女性陣から非常に人気のある俳優ですが、彼のドコがそんなにモテ要素なのか私にゃさっぱりわかりません。
そんな彼が向かった先の療養所で出会う、ちょっぴり頭がアレな少女ハンナ役はミア・ゴス。
あのシャイア・ラブーフとくっついたり別れたりを繰り返したのち、ラスベガスで嫌な予感しかしない結婚をしたものの、やはりたった2年間(2016~2018)で破局でした。
その療養所の所長、そして実は〇〇の〇〇〇だったヴァルマーを演じるのは名俳優ジェイソン・アイザックス。
『映画/ハリーポッター』シリーズや『映画/アルマゲドン』、その他超有名映画に数多く出演している名優なのですが、なんとなーく地味な印象があるのはわしだけ?
難解謎作品
これを読んでいる方はこの映画に関して、すでに数多くの考察・解説ブログなどに目を通してきたのではないかと。それでも腑に落ちないからこんな場末の映画ブログまで流れてきたのでしょう。
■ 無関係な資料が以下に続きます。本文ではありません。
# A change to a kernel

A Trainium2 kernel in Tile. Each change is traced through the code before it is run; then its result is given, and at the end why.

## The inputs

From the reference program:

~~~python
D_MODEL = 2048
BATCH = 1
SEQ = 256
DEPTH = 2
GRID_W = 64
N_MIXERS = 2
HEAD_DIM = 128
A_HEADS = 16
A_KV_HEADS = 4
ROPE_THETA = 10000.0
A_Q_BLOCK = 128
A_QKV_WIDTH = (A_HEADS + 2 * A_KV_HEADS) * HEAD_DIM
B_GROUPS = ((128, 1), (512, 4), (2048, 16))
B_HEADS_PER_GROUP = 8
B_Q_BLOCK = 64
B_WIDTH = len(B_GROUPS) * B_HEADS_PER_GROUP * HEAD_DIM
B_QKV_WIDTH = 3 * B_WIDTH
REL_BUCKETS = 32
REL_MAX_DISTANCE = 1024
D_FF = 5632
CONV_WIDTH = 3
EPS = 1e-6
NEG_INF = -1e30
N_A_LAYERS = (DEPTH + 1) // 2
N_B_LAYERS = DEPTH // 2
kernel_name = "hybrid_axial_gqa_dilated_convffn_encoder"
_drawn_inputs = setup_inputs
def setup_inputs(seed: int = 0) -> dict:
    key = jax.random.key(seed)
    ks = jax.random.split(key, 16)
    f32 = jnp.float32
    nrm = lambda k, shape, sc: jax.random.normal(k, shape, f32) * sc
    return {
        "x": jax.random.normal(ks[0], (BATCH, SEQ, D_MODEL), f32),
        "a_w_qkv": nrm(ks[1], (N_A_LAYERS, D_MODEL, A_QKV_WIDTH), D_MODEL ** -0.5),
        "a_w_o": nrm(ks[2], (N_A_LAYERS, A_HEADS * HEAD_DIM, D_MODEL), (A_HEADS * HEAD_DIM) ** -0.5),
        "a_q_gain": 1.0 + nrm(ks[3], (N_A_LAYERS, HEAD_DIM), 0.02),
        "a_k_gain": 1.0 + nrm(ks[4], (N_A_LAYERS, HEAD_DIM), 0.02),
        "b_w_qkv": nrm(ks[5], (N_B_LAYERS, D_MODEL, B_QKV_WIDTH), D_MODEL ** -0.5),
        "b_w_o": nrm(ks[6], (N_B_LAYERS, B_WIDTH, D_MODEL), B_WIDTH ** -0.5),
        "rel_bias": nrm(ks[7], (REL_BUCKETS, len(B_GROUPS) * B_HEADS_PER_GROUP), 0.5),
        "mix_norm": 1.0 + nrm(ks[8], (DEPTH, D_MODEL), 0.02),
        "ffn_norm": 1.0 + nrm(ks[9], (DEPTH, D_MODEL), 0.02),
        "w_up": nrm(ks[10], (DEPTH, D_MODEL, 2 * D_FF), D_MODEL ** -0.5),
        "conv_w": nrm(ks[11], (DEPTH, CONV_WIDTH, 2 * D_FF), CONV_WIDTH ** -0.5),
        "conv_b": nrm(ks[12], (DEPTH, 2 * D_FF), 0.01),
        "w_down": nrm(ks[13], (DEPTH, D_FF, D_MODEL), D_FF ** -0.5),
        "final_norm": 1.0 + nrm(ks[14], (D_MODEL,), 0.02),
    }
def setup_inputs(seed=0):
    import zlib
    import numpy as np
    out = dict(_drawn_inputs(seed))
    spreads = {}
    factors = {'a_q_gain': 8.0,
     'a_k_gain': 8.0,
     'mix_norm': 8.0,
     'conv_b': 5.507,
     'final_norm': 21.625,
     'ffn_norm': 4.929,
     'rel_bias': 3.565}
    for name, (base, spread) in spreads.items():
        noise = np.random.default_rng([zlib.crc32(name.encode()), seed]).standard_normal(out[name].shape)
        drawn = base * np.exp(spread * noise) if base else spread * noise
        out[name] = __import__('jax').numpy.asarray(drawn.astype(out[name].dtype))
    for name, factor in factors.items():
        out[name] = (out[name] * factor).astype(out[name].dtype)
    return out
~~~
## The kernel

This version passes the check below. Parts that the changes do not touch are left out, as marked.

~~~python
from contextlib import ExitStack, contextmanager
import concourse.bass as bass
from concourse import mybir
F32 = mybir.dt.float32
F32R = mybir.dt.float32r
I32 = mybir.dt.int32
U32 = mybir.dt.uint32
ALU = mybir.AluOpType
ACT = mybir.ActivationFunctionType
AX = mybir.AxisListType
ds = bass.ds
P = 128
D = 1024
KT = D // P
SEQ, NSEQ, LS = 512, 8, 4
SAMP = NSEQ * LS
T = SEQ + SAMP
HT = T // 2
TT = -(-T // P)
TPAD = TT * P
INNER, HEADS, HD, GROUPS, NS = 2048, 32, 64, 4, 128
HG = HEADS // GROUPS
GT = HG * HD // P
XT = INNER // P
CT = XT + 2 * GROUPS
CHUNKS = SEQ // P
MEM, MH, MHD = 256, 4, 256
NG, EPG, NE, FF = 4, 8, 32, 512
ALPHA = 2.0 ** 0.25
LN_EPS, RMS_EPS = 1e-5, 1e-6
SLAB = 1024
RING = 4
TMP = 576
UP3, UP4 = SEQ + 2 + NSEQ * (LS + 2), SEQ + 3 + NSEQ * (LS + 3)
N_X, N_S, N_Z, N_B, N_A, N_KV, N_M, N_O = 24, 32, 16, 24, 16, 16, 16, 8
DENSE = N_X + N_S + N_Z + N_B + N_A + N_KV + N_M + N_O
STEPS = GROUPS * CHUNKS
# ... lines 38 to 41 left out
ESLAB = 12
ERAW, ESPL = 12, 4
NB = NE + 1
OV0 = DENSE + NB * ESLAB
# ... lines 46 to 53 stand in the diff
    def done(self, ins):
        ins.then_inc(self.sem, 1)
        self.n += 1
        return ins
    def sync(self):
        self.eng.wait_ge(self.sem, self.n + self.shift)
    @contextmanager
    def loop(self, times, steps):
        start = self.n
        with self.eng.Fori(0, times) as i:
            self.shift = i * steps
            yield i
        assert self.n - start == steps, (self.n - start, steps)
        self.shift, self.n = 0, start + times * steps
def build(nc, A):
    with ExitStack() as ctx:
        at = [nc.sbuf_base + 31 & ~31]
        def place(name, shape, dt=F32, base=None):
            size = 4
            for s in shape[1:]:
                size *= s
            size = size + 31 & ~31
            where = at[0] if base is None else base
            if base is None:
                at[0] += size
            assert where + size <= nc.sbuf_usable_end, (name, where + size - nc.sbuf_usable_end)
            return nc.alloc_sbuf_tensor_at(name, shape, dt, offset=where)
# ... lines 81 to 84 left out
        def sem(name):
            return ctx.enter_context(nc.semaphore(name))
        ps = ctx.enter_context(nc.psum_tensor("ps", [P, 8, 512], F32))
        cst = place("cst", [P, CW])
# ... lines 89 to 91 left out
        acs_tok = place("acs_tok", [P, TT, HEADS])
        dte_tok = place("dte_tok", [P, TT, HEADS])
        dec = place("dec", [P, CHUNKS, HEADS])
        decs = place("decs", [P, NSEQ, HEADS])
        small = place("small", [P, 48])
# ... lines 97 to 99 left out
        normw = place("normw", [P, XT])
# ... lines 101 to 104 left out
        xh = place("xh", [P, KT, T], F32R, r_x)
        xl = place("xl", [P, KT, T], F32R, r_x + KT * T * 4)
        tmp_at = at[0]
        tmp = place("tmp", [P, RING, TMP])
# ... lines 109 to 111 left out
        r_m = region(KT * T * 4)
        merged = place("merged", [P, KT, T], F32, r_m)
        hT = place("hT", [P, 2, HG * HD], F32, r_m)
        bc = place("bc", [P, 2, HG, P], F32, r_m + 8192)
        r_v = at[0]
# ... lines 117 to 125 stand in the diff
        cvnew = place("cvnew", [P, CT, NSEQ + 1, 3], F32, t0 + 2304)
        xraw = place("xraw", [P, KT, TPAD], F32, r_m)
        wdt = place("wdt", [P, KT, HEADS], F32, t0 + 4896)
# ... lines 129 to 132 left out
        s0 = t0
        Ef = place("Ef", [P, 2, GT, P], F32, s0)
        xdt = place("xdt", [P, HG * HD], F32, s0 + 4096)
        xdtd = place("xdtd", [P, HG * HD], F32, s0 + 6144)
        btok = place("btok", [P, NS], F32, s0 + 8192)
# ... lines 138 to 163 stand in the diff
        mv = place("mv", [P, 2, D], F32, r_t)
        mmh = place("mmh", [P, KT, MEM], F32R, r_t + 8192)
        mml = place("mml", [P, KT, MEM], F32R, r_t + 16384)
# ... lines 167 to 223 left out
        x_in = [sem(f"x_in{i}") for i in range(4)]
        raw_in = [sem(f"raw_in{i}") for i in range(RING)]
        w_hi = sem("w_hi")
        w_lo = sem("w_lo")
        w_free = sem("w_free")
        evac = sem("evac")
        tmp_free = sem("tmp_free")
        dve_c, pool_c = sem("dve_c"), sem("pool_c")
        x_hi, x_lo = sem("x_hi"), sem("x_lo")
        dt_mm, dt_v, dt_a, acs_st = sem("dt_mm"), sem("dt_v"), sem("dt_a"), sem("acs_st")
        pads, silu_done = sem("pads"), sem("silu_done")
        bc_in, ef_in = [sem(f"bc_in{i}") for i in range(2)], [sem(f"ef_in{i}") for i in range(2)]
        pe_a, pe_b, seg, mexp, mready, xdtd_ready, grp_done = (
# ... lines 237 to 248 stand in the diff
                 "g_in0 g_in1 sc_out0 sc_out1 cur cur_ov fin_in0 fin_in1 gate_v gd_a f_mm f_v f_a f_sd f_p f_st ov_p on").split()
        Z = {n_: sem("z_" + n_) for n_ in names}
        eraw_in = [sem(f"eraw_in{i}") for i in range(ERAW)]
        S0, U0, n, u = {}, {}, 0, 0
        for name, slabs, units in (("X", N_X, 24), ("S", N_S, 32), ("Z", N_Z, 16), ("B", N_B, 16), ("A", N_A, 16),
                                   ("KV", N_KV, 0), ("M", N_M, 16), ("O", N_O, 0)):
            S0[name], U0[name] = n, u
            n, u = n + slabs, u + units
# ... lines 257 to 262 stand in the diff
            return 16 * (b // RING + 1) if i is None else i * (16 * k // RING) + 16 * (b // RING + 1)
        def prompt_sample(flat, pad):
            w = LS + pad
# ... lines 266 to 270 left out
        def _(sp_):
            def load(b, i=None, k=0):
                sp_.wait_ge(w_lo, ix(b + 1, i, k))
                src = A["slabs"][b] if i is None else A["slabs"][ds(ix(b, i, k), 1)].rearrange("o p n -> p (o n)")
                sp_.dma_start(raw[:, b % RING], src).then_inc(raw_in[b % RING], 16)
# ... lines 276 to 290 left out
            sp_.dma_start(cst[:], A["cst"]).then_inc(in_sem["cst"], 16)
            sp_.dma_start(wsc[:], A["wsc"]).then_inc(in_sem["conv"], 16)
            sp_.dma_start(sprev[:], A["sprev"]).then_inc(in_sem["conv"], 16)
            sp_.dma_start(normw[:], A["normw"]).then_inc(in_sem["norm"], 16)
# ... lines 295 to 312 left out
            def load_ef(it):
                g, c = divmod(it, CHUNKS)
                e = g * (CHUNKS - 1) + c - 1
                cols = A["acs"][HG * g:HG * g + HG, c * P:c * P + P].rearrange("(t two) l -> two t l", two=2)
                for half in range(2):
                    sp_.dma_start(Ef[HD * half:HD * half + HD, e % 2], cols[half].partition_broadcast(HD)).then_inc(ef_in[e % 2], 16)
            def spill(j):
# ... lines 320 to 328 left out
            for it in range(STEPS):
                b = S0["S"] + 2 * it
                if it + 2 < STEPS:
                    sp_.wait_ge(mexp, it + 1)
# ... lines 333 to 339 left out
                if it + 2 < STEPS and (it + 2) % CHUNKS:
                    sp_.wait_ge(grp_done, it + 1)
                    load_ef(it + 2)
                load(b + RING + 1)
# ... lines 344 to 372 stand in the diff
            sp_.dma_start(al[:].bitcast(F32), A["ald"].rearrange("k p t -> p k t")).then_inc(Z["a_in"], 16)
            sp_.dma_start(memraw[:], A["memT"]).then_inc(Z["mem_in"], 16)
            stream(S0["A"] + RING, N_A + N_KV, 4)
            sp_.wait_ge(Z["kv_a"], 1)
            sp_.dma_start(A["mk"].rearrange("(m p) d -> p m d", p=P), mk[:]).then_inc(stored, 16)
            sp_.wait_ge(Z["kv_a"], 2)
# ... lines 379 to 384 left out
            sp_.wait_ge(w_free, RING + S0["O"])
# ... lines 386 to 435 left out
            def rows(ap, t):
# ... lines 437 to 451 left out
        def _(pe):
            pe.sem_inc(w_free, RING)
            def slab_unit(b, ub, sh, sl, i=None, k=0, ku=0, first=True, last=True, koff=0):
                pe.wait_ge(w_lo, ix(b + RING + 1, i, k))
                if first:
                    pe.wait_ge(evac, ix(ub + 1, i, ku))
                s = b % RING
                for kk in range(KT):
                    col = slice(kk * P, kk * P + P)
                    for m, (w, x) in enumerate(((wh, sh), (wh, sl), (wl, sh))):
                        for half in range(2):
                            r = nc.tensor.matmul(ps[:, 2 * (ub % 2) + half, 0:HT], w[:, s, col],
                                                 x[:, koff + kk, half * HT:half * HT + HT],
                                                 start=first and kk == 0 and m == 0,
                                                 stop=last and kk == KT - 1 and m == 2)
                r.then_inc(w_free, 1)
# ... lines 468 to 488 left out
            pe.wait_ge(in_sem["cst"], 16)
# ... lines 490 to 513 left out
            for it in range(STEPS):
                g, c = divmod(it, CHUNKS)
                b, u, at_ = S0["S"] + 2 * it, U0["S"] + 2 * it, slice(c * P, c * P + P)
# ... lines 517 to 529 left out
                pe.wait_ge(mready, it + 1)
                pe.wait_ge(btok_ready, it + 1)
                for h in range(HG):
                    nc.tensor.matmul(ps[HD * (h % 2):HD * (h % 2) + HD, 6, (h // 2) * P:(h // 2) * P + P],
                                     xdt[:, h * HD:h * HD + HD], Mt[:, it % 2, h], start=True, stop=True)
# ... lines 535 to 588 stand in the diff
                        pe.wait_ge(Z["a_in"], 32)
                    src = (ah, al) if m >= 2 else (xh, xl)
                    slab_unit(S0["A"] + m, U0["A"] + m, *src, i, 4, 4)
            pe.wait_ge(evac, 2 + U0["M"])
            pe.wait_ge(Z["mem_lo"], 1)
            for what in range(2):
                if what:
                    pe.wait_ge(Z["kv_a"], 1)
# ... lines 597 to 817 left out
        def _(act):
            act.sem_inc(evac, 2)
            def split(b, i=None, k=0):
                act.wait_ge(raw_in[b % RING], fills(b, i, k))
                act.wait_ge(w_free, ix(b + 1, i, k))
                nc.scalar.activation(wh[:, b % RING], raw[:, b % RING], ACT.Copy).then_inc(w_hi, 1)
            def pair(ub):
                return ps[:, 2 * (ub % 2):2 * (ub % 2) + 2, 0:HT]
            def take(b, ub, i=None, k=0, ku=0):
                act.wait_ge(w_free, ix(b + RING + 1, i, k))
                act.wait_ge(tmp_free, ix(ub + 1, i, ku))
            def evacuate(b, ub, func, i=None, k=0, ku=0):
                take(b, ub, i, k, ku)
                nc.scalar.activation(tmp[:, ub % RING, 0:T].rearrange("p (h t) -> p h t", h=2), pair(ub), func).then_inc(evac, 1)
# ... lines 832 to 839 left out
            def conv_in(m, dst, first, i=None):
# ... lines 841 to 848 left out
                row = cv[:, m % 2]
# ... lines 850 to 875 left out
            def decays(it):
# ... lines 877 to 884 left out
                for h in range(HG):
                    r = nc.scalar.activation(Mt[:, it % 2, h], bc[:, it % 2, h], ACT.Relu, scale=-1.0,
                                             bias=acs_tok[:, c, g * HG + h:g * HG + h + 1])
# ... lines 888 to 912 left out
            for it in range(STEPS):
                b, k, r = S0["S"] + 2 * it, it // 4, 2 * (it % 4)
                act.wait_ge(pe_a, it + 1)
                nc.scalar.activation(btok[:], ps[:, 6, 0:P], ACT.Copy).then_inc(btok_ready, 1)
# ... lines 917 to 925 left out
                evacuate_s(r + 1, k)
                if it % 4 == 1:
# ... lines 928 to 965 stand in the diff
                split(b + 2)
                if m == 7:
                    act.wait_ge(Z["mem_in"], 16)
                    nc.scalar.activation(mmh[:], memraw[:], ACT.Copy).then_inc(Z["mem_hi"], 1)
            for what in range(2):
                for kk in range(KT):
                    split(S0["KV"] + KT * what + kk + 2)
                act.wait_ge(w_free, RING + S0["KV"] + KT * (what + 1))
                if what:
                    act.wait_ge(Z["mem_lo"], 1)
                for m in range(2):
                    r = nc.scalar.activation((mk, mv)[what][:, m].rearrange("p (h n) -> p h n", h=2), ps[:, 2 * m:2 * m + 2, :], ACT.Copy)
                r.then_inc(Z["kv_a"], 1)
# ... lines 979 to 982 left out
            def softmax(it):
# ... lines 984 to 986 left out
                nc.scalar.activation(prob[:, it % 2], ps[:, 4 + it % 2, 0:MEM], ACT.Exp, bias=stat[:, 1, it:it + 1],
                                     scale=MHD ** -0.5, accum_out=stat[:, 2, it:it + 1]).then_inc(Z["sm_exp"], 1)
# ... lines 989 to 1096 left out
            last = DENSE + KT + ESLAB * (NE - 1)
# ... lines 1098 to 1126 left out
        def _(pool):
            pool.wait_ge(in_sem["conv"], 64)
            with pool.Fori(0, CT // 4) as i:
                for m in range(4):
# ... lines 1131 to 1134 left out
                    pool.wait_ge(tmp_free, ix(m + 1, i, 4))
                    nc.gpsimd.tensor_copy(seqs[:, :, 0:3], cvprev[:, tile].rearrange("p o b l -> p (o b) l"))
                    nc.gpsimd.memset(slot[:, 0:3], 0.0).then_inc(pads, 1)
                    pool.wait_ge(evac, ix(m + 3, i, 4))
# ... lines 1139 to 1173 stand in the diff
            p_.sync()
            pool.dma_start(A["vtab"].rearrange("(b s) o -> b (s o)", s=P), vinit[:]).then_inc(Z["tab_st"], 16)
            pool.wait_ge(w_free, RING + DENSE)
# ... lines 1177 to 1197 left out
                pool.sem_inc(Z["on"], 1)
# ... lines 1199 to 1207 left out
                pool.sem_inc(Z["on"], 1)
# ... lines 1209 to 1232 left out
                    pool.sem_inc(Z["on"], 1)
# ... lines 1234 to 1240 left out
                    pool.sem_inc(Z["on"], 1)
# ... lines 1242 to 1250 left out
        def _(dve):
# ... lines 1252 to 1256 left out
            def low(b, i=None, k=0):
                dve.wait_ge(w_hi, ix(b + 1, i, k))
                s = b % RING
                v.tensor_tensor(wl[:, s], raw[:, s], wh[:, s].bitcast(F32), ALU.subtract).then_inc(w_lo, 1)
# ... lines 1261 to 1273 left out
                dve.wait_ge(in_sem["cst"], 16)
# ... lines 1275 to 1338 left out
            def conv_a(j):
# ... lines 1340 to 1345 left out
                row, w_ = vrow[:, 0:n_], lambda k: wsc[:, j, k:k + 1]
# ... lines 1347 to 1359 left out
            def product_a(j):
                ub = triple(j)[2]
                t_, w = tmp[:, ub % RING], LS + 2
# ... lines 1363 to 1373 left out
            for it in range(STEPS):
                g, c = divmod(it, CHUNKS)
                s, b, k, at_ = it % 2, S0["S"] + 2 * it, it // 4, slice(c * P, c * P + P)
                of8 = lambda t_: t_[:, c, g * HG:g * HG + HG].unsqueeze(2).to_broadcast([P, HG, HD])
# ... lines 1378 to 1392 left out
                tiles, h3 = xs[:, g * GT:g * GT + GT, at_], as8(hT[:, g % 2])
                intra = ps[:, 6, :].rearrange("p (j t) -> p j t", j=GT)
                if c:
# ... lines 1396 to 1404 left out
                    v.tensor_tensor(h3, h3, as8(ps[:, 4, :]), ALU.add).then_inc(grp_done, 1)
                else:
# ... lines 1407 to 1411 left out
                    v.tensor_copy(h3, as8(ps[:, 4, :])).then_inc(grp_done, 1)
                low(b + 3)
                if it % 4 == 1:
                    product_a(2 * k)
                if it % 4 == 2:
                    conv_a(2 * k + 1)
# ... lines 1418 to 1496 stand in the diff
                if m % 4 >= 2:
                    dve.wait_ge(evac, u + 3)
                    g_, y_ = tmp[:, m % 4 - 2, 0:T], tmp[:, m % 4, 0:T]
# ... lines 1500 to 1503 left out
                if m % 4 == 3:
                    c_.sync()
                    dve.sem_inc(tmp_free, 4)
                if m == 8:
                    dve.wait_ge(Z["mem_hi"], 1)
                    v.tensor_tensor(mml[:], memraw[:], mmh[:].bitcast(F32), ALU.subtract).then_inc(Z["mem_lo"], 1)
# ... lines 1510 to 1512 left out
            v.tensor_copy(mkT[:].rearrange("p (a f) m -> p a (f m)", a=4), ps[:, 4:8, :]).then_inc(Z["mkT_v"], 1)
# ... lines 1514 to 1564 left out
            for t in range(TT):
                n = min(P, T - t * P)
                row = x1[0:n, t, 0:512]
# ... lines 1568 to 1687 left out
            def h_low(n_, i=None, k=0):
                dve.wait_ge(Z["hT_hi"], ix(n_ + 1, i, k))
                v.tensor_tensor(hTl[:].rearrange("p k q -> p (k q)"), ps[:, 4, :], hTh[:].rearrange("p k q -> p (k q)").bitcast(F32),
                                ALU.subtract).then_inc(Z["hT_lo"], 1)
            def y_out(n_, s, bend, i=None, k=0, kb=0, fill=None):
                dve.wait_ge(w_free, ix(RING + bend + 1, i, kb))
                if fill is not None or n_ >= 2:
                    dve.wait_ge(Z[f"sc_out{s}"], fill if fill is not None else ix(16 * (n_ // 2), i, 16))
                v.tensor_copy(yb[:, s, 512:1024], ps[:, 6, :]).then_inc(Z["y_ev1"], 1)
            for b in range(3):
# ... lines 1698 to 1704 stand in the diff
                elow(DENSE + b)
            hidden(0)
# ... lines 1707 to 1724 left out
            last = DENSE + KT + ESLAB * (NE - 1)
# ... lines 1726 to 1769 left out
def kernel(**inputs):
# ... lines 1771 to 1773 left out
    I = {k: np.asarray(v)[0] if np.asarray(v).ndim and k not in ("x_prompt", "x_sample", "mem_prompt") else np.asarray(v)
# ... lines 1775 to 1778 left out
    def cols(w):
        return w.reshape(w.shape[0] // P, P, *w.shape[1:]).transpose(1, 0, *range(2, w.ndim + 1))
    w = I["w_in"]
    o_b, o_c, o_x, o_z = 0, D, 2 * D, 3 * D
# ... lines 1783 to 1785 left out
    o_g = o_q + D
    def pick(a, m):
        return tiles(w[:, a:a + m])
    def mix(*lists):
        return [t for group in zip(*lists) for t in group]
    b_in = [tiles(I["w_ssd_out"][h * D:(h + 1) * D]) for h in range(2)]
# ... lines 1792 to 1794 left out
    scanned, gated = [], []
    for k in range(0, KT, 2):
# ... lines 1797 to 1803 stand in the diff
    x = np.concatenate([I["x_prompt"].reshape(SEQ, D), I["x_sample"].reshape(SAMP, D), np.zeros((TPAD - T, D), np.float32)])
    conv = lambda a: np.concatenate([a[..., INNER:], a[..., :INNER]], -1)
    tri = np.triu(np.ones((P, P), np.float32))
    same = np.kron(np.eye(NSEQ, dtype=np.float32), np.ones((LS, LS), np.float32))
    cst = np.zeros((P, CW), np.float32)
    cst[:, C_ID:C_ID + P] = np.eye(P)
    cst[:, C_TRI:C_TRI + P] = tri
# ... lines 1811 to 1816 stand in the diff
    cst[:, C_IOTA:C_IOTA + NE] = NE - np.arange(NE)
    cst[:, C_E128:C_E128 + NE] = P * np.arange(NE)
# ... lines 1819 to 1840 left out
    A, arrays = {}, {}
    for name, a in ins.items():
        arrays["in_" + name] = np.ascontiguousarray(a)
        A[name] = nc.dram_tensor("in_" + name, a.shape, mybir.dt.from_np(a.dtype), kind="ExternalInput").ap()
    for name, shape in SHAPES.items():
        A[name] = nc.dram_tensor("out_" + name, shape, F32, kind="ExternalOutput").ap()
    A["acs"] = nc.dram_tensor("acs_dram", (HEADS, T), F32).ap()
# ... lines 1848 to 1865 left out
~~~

お疲れ様です。
・・・で、この映画についての考察・解説って『他ブログのコピペ』もしくは『言い回し違うだけで同じ内容』が多くありませんでした?
私もぺらーっと他の考察系ブログを眺めてみたのですが、笑えるほどにパクりだらけ。謎として挙げるポイントやその答えはもとより、勘違いや誤解している部分までそのまんま同じという(笑)
まぁ『ミッドサマー』に『シャッターアイランド』の雰囲気を混ぜて『エヴォリューション』で包んだような作品ですから、他人の考察をパクってごまかしたくなる気持ちはわからなくもないですが。
それ以前に最近は『自分では鑑賞せず他人の考察を寄せ集めて書く』というインチキ映画ブログがやたらと増えてきていますし…。
ギブスの謎
…というわけで、世の映画ブログ書きがパクリに逃げるような作品は私だって気が重いですよ。
ただでさえ人によって解釈が異なる内容なうえに、肝心の『映画としての完成度』が低く、余計な要素や足りない要素も多すぎる。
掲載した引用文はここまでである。